Jennifer Jones Austin
Jennifer Jones Austin has devoted her career to fighting for equal opportunity for all, with a keen focus on dismantling systemic barriers for persons of color, women, and children. A fourth-generation leader of faith and social justice, she is the CEO and Executive Director of FPWA, an anti-poverty policy and advocacy nonprofit with 170 member organizations; its work is centered on economic opportunity and upward mobility. She is a radio host, an author, and public speaker, and sits on the board of many organizations including the National Action Network, the Fordham University Feerick Center for Social Justice, the Center for Law, Brain and Behavior at Harvard University, and the NYC Board of Correction for which she is Chair.
At FPWA, Jennifer leads coalitions and advocates for monumental changes in policy and law to strengthen and empower disenfranchised and marginalized people. Prior to joining FPWA, she served as Senior Vice President of the United Way of New York City, Family Services Coordinator for Mayor Bloomberg, Deputy Commissioner for the NYC Administration for Children's Services, Civil Rights Deputy Bureau Chief for Attorney General Eliot Spitzer, and Vice President for LearnNow/Edison Schools.

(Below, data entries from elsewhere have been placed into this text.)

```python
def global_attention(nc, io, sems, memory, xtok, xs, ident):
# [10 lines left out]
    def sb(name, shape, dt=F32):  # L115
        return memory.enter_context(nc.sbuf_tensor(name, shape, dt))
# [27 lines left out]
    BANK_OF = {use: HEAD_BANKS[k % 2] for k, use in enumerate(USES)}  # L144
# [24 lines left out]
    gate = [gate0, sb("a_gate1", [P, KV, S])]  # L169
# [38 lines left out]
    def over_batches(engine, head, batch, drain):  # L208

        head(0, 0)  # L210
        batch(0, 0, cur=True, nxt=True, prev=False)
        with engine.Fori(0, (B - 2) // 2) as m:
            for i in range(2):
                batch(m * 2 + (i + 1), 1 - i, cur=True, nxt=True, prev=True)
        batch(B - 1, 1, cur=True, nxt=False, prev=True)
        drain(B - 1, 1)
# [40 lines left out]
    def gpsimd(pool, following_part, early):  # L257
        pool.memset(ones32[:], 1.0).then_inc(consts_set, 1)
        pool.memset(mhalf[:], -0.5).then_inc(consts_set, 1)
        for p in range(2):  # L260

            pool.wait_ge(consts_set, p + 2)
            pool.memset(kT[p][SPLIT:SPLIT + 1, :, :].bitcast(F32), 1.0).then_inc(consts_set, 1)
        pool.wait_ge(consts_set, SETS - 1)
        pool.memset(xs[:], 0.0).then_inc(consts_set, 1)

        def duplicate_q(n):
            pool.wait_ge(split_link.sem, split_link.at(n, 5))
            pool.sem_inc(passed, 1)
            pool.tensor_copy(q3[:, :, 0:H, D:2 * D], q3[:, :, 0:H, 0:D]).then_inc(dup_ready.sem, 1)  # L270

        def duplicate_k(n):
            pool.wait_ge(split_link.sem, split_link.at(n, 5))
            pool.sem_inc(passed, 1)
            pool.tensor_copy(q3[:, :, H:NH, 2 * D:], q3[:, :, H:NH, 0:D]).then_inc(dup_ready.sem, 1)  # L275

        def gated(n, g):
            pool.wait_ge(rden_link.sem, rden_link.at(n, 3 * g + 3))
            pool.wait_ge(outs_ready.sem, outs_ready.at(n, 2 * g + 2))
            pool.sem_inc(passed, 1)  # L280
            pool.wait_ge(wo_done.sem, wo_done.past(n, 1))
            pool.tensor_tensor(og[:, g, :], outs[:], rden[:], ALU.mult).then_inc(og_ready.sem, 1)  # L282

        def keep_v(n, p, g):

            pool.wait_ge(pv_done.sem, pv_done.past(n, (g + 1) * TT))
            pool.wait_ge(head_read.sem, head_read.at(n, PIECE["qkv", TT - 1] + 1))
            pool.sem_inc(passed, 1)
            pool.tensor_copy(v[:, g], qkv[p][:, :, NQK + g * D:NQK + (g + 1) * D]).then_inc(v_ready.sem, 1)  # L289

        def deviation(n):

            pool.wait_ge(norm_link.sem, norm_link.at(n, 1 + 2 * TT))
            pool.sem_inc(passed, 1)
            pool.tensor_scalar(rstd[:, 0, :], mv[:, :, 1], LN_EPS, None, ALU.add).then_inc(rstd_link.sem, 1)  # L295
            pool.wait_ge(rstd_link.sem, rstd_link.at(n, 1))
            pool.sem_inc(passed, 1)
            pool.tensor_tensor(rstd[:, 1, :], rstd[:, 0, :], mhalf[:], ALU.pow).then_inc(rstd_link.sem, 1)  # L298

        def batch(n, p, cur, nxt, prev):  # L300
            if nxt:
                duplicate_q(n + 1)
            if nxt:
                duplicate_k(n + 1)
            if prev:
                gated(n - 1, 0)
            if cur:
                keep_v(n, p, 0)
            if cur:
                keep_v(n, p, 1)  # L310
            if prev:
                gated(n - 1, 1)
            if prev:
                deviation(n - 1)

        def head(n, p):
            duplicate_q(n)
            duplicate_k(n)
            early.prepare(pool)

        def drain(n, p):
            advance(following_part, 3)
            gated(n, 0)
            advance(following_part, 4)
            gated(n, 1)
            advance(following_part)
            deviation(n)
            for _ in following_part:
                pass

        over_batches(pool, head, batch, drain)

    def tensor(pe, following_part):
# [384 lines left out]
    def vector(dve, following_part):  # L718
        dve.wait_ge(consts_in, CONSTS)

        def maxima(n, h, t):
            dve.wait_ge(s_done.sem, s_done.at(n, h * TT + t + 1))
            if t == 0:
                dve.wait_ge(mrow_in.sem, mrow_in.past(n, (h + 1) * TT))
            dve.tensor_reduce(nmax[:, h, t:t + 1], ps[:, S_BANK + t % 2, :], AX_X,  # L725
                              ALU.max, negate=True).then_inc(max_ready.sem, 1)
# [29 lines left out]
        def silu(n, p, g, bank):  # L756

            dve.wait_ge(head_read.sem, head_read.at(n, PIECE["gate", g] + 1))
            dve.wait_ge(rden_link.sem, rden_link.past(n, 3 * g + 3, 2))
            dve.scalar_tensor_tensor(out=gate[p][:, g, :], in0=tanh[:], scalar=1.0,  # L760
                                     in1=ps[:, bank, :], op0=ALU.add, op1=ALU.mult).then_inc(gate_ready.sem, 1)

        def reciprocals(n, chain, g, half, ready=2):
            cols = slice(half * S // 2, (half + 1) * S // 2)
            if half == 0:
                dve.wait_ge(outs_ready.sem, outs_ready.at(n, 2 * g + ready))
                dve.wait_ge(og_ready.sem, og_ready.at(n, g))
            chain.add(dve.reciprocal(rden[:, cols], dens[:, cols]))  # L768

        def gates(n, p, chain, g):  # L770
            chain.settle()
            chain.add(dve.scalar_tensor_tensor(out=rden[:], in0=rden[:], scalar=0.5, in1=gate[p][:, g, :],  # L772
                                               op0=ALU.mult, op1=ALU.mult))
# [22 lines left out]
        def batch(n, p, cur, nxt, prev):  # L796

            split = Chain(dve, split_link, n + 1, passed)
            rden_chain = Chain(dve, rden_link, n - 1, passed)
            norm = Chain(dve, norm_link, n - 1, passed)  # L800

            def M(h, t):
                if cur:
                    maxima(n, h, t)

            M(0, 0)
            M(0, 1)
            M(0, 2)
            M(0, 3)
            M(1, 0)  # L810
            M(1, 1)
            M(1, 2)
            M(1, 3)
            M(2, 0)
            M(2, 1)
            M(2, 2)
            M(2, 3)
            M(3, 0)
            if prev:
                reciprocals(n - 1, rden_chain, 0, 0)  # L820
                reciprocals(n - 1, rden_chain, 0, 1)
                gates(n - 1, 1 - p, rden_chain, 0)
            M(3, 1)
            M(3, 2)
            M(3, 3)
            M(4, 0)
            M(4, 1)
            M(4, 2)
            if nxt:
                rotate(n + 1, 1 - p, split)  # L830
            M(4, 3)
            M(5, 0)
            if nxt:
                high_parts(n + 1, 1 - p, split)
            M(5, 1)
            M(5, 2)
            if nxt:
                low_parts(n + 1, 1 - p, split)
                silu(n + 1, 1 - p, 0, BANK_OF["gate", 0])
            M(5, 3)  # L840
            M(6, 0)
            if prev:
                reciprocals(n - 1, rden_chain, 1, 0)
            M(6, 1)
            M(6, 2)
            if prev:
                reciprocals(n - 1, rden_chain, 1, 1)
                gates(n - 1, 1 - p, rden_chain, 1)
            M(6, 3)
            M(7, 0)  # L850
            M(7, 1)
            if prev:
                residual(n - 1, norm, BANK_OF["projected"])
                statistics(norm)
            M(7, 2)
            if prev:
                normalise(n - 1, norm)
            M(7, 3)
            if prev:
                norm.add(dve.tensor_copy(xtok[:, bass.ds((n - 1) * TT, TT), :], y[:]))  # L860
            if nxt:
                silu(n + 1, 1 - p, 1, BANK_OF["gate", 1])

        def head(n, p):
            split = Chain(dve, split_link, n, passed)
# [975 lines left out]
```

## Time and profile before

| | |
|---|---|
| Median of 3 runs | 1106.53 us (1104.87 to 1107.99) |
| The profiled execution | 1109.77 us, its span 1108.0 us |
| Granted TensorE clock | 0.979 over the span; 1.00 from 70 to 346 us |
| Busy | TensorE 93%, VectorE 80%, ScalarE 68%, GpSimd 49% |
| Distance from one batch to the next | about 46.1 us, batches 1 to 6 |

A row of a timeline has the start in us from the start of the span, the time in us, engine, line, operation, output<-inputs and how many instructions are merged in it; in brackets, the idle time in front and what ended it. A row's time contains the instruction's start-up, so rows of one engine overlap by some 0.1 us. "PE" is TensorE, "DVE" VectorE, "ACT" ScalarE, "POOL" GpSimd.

Jennifer co-hosts the awarding-winning WBLS “Open Line”, guest hosts the nationally syndicated radio program, “Keep’n It Real with Rev. Al Sharpton”, and is a monthly contributor on the “Karen Hunter Show”. She is the author of Consider It Pure Joy, a harrowing account of her battle with a sudden, life-threatening illness and the power of faith and community to transform desperation into joy; and the editor of God in the Ghetto: A Prophetic Word Revisited, a reprint of the prized 1979 book written by her father, William Augustus Jones, Jr, with contemporary responses from today’s faith
leaders, deconstructing racism in America and the role of religion in birthing, perpetuating, and ultimately, dismantling it.
Jennifer is the chairperson and a commissioner of the NYC Racial Justice Commission, the first commission of its kind in the nation tasked with targeting and dismantling structural and institutional racism across the city. She is a member of The African American Task Force for Vaccine Equity and Education, which is dedicated to helping overcome their inequitable barriers Black communities face during the rollout of the Covid-19 vaccine; and she was a co-sponsor of the New York Police Department Reform and Reinvention Collaborative to end racialized policing and the criminalization of poverty. She previously co-chaired the Mayoral Transition for Bill de Blasio and the NYC Procurement Policy Board.